Records supplied:

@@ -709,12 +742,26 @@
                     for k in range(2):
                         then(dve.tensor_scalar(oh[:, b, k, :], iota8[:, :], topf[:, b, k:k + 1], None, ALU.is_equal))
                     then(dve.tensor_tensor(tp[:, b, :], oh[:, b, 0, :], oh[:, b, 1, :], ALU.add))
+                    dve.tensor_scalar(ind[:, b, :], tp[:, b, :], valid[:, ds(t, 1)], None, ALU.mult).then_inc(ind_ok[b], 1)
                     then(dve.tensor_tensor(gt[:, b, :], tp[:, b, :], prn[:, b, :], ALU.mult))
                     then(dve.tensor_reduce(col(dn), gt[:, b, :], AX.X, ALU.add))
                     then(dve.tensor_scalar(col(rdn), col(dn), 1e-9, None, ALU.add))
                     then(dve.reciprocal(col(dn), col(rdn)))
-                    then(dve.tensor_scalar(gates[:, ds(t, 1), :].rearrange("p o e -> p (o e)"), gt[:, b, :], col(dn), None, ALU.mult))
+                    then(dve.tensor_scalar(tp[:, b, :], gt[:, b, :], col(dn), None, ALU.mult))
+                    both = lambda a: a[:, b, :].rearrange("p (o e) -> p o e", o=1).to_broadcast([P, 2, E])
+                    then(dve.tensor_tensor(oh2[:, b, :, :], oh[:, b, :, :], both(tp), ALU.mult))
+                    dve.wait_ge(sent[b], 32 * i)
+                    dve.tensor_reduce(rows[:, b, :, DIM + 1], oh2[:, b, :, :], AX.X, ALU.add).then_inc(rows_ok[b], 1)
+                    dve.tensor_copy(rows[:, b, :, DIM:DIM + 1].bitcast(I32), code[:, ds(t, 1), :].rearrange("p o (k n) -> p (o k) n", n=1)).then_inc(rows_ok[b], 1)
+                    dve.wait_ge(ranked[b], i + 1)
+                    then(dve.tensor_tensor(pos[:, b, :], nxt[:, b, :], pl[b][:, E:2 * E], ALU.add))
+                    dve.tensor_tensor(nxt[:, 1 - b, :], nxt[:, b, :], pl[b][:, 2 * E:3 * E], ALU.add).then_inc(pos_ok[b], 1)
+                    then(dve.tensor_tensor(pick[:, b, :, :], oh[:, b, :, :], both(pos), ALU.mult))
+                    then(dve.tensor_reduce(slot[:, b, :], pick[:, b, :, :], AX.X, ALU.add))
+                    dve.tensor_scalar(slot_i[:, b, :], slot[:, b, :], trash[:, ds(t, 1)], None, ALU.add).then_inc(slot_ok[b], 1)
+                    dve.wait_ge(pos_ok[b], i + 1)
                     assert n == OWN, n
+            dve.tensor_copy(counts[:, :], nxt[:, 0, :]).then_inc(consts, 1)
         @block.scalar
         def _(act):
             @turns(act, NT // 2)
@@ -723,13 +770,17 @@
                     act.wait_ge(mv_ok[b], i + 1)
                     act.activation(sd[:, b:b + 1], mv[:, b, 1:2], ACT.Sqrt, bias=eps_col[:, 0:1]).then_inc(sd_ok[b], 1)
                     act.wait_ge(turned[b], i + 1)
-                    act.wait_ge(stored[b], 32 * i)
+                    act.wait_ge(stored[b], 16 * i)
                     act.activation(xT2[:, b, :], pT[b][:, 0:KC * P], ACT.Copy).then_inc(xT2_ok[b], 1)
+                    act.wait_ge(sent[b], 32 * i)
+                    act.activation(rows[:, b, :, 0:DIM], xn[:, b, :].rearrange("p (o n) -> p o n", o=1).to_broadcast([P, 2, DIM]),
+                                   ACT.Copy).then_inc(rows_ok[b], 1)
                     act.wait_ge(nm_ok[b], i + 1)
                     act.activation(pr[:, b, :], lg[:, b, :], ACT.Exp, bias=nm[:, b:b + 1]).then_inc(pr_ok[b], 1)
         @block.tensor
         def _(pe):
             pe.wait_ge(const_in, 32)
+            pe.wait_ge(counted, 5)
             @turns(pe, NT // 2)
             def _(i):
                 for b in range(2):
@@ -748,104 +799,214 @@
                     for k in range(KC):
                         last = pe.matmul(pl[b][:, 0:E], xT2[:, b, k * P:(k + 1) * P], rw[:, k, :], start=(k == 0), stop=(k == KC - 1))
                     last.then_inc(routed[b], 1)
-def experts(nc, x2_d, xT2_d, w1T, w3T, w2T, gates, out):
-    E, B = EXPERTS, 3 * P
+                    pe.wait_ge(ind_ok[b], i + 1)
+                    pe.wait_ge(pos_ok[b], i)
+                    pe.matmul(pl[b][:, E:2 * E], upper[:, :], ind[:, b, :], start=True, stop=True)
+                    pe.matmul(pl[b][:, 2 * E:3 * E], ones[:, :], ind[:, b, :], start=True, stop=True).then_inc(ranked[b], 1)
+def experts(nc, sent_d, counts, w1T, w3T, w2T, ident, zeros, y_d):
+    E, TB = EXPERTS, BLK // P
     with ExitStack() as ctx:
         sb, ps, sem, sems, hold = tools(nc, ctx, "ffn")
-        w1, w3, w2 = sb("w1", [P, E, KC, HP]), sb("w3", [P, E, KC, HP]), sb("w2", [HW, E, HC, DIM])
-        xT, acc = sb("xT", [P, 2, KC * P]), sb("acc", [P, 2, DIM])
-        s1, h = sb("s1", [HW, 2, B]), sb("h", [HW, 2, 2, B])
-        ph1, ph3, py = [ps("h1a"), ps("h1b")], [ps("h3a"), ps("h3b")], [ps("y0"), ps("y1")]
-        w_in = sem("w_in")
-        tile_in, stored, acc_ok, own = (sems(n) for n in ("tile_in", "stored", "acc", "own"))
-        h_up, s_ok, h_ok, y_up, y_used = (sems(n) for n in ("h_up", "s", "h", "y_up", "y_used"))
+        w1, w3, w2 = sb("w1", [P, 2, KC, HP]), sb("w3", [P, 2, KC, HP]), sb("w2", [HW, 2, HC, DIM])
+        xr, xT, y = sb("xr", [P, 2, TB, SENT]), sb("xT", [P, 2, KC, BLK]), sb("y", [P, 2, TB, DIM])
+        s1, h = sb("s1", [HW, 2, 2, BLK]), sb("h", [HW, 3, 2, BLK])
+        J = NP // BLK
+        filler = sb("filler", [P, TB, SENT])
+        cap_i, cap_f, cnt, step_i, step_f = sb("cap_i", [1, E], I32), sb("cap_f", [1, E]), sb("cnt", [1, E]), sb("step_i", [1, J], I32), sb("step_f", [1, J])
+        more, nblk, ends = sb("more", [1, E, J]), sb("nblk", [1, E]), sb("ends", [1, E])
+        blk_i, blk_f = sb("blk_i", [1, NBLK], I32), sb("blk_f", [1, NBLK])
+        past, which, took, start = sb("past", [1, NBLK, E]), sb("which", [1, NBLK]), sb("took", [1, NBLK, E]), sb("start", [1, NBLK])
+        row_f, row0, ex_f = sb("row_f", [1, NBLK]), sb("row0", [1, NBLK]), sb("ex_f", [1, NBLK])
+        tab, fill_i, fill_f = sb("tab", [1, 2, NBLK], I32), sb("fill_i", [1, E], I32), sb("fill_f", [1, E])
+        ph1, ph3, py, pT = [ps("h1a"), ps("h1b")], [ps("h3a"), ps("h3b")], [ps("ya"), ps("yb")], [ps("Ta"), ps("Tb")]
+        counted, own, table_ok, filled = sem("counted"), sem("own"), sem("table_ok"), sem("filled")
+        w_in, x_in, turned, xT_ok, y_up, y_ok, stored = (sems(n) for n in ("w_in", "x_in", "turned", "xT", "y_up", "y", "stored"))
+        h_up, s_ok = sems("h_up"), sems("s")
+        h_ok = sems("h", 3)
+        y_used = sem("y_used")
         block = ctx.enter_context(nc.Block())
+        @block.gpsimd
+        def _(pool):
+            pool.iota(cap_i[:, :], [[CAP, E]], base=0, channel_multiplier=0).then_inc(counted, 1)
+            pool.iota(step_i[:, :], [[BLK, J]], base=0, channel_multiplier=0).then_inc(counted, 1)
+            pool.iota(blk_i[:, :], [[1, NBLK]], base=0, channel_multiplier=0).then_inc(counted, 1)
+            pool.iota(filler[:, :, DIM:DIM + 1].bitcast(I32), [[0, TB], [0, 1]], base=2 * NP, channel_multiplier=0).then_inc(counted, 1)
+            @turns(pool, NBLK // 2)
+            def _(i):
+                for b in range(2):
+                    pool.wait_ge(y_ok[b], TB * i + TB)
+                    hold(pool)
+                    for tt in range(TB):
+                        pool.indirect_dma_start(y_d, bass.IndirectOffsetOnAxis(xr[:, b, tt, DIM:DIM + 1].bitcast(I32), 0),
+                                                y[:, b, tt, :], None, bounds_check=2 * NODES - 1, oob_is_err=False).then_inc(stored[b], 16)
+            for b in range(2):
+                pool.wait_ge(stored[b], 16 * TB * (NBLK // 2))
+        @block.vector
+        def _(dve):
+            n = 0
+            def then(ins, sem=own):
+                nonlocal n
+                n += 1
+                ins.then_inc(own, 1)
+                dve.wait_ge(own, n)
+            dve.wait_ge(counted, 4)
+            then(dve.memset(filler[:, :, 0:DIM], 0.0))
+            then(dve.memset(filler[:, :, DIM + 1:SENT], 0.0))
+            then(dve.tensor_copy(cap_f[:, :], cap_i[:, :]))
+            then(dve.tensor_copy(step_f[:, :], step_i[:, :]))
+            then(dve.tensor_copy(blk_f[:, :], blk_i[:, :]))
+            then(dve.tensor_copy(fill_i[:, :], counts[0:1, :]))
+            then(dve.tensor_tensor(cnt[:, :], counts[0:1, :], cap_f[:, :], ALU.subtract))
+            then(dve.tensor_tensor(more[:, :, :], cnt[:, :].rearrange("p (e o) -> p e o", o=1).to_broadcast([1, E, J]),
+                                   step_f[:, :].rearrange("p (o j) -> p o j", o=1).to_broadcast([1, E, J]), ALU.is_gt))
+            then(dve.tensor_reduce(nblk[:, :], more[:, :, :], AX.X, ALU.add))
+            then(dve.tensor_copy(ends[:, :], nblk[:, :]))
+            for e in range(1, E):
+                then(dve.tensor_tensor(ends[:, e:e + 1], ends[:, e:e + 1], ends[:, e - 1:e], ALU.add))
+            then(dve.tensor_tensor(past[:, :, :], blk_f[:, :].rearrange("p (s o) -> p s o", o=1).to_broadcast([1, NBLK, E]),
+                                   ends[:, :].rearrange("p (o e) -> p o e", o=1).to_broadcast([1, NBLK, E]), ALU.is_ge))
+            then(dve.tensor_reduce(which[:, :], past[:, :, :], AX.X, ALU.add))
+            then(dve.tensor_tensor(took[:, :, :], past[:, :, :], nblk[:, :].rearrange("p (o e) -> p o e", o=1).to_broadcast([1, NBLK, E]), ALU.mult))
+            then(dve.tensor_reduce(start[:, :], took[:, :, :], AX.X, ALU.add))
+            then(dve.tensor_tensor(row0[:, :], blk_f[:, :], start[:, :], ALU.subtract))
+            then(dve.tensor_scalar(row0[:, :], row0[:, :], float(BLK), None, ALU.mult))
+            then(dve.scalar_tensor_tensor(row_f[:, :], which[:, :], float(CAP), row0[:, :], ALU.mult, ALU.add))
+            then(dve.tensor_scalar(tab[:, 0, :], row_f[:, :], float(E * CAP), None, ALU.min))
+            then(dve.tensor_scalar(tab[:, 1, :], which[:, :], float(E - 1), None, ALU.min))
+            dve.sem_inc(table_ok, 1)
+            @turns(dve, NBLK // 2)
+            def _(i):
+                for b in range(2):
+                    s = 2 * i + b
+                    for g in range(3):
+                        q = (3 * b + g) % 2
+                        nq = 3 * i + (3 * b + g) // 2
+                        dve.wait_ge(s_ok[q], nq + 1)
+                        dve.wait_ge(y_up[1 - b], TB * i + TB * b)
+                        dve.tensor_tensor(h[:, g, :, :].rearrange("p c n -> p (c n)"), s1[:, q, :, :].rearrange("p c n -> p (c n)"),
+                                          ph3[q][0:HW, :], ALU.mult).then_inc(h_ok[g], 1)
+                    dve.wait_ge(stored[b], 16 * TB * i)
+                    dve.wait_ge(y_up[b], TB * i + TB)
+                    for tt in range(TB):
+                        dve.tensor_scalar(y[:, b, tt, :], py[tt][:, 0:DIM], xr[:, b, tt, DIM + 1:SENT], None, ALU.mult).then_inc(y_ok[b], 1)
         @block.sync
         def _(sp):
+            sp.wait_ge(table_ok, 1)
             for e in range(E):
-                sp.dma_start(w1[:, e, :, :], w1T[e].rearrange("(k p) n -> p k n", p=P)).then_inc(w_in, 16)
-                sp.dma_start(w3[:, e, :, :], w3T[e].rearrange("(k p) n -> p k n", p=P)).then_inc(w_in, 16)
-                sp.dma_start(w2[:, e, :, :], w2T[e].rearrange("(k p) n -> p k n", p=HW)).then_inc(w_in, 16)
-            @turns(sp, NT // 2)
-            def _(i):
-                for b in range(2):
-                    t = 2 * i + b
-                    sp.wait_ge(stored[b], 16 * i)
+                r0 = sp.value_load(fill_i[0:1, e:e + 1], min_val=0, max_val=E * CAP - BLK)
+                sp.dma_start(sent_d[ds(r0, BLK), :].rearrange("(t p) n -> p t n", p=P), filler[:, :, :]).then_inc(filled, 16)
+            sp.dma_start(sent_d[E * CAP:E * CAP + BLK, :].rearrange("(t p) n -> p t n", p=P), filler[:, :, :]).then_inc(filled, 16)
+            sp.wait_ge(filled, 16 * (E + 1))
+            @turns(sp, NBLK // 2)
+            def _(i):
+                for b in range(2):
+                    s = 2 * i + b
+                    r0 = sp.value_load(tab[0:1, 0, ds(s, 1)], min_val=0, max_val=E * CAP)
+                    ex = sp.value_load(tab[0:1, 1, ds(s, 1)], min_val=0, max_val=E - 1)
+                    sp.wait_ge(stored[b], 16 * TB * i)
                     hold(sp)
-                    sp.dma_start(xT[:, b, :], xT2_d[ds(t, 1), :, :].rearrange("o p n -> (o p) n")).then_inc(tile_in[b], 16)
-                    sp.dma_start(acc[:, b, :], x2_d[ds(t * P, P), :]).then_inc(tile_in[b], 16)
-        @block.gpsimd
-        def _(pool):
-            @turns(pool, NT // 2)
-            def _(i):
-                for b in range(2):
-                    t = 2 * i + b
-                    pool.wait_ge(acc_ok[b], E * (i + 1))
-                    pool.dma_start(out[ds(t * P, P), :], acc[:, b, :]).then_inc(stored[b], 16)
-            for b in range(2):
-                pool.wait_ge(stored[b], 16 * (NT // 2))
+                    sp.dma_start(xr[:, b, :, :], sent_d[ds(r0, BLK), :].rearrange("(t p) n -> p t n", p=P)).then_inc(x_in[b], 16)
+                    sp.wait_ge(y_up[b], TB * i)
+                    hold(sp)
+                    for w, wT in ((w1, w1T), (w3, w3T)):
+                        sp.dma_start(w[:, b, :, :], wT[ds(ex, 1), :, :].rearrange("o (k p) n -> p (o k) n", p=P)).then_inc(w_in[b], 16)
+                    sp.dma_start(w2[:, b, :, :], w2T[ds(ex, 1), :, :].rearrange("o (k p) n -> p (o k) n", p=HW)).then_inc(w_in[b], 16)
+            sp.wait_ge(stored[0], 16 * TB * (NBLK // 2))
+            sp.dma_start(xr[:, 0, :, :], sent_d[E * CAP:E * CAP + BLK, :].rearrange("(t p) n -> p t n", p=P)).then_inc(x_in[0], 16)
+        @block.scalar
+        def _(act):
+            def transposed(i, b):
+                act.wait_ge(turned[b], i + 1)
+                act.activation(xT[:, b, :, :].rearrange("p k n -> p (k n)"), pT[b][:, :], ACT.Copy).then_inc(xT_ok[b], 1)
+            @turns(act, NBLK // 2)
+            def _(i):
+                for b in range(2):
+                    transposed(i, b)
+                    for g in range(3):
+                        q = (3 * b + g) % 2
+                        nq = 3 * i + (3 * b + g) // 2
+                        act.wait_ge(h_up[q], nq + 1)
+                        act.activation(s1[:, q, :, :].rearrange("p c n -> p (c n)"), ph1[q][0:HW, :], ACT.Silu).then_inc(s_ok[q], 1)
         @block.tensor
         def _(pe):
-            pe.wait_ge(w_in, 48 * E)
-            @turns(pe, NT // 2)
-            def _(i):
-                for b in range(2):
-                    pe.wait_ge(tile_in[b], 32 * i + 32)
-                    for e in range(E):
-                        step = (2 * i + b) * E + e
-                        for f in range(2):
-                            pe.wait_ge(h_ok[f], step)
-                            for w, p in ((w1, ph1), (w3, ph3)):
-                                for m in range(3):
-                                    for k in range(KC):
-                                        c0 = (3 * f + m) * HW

Task item:
Every line that contains the string "stop" should be returned from the data.

Result for this task:
                         last = pe.matmul(pl[b][:, 0:E], xT2[:, b, k * P:(k + 1) * P], rw[:, k, :], start=(k == 0), stop=(k == KC - 1))
+                    pe.matmul(pl[b][:, E:2 * E], upper[:, :], ind[:, b, :], start=True, stop=True)
+                    pe.matmul(pl[b][:, 2 * E:3 * E], ones[:, :], ind[:, b, :], start=True, stop=True).then_inc(ranked[b], 1)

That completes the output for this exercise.